Well the anxieties lessened, all over with the potential OH, and has yet again been replaced with crushing depression. Its always one or the other, its never just normal. I was in work the other day and i thought why am i here? What possible purpose am i on this planet for. I ve no one special, the chances of me meeting someone and having a family are very slim, age and polycystic ovaries are against me. I always maintain i dont like children and i dont want them but thats not true. A bloke in work asked me with disbelief in his voice " you dont want children?" not in a mean way in a pitying unbelieving way, i could have sobbed right there and then, Its too late for me, im 34 and single, i cant socialise to meet anyone i tried the internet but even that made me anxious, i just cant see my life changing.

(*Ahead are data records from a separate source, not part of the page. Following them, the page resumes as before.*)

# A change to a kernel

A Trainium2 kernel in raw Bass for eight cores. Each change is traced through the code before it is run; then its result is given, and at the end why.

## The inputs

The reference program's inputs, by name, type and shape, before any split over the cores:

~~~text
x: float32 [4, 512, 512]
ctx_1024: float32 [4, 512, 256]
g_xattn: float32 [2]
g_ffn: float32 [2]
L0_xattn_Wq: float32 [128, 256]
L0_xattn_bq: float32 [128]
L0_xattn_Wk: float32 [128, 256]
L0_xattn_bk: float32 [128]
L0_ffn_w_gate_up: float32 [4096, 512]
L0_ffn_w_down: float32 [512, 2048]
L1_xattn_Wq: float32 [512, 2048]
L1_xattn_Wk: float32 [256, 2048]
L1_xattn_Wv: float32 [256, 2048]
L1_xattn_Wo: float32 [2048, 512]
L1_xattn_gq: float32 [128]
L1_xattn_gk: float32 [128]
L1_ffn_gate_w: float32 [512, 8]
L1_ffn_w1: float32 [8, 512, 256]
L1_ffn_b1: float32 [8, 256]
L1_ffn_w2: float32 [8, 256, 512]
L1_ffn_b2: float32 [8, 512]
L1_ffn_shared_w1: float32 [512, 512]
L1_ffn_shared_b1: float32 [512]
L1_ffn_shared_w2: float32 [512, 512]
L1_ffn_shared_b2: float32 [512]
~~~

I ve got no friends either, as the years go on they all meet people and start having families, there lives have moved away and cause i worry that im in the way i ve distanced myself from them and now im alone exept for my sister but i constantly worry something will happen to my sister. I could nt go on if that happend she is all i ve got in the world.
I ve got the docs this morning, im not on meds i ve always resisted them now my sister says i ve got to take them. I dont know the dr its my first time at this surgery, its gonna be like all the other times where i go in and break my heart crying and they just sit there looking at me, im really aware that i ve only got a few minutes too cause theres a waiting room full of people.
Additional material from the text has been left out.